Records from a dataset:
== Segment start ==

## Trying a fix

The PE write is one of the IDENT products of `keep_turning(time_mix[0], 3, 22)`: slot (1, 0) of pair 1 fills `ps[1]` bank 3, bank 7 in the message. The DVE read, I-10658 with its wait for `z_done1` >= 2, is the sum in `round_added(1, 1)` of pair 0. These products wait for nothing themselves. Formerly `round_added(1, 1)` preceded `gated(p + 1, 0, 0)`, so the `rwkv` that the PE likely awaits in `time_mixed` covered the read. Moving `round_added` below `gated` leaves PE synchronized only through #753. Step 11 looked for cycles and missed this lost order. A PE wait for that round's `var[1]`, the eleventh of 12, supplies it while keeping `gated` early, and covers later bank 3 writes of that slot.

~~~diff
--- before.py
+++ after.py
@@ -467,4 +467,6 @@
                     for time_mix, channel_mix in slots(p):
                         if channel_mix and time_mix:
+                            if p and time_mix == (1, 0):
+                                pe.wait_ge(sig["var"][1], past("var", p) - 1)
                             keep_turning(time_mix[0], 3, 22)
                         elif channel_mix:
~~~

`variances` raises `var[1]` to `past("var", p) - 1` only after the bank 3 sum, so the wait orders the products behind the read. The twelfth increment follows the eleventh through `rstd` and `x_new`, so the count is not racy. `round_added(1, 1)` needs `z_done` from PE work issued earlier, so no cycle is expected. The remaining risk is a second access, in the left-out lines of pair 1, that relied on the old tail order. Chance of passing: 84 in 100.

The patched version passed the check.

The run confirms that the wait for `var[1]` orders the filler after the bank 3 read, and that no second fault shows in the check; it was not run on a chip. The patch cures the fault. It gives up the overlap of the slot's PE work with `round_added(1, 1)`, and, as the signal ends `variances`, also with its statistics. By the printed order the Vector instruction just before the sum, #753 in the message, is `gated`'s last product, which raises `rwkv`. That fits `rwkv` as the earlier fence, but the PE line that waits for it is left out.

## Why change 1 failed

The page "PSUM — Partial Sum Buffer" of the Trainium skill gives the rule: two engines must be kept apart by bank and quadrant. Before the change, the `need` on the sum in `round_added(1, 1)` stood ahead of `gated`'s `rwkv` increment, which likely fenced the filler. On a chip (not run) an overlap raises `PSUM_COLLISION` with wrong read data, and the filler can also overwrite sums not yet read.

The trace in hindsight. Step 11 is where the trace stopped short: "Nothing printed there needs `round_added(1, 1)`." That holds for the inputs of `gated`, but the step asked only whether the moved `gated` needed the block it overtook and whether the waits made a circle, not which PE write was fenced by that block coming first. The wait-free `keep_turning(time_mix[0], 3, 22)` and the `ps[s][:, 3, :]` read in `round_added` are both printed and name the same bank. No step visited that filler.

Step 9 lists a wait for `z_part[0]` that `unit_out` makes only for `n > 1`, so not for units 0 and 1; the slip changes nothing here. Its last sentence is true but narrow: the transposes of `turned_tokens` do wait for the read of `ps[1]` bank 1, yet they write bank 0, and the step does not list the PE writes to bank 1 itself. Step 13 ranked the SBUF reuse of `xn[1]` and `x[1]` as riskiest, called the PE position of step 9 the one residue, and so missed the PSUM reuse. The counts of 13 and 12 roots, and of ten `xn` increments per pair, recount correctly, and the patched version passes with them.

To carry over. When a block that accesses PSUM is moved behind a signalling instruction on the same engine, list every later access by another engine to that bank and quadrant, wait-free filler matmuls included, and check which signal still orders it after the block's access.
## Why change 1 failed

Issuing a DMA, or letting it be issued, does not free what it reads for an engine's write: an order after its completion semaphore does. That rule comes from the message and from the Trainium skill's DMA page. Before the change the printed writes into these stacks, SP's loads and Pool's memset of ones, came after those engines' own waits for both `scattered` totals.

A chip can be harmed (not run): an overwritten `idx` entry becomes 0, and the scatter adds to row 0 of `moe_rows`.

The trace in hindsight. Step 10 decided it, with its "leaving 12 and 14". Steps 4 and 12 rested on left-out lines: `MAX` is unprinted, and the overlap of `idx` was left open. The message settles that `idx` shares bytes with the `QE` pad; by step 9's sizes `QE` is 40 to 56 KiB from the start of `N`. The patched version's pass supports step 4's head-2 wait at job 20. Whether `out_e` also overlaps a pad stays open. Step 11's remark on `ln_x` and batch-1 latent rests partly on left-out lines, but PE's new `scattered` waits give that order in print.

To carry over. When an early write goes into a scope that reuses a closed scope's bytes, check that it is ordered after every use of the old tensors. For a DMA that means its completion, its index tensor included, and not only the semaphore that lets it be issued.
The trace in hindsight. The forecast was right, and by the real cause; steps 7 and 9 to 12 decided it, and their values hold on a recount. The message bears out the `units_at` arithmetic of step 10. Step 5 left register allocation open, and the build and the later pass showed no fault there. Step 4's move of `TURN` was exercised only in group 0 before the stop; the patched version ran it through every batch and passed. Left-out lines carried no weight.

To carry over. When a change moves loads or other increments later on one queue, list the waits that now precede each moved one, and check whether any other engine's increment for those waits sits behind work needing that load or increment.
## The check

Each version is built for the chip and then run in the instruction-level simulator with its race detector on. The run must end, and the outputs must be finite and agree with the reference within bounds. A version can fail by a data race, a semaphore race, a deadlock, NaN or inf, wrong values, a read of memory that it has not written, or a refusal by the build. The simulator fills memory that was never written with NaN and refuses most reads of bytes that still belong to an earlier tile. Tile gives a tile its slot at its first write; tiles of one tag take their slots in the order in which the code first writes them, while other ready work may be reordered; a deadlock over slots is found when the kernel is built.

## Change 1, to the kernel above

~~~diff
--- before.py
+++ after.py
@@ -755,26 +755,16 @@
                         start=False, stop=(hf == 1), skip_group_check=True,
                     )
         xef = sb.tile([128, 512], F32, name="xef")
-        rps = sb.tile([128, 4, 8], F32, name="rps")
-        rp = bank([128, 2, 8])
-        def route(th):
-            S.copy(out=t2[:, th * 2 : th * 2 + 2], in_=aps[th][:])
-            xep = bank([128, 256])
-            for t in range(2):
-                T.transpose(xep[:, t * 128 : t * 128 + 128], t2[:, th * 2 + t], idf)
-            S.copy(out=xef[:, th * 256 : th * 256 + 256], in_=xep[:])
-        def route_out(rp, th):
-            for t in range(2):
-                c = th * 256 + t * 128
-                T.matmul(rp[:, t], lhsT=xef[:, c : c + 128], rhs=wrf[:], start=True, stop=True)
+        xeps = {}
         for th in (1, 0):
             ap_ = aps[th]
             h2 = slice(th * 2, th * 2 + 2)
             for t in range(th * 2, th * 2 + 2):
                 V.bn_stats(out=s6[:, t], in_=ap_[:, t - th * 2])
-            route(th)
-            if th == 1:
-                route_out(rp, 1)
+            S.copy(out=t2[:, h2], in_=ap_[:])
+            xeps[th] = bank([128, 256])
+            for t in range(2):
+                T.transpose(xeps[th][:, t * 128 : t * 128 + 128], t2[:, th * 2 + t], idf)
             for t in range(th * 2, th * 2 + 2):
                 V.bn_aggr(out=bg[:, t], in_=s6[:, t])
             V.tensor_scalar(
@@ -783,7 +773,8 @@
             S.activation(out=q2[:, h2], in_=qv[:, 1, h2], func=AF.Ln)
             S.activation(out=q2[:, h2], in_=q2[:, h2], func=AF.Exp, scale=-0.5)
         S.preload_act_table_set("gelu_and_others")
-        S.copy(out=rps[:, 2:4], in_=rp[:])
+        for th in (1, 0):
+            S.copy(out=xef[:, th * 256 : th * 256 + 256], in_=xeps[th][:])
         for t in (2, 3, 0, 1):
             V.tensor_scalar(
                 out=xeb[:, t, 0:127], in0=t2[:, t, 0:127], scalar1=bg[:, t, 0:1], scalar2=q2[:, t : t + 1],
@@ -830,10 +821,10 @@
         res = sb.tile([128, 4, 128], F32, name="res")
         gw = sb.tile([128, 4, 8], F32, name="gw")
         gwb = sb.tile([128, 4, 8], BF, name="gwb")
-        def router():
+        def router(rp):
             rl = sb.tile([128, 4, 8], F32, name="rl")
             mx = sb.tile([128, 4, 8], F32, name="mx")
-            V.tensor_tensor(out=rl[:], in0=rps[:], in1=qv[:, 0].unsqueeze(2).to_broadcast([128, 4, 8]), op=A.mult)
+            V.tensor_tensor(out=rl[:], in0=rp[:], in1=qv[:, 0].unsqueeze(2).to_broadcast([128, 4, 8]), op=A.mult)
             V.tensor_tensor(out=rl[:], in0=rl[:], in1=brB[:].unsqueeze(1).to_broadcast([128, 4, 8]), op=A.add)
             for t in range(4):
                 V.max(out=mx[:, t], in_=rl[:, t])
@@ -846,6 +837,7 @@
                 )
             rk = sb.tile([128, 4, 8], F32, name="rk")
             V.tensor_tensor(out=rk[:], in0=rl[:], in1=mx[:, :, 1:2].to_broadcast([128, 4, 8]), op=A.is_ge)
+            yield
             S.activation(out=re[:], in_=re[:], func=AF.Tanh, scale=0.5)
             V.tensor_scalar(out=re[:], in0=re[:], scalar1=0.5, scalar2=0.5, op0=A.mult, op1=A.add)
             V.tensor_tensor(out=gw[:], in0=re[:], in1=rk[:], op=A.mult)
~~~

== Segment end ==

* Exercise objective *
Using the records above, report how many lines include "block", with no words around the number.

* Result of the task *
2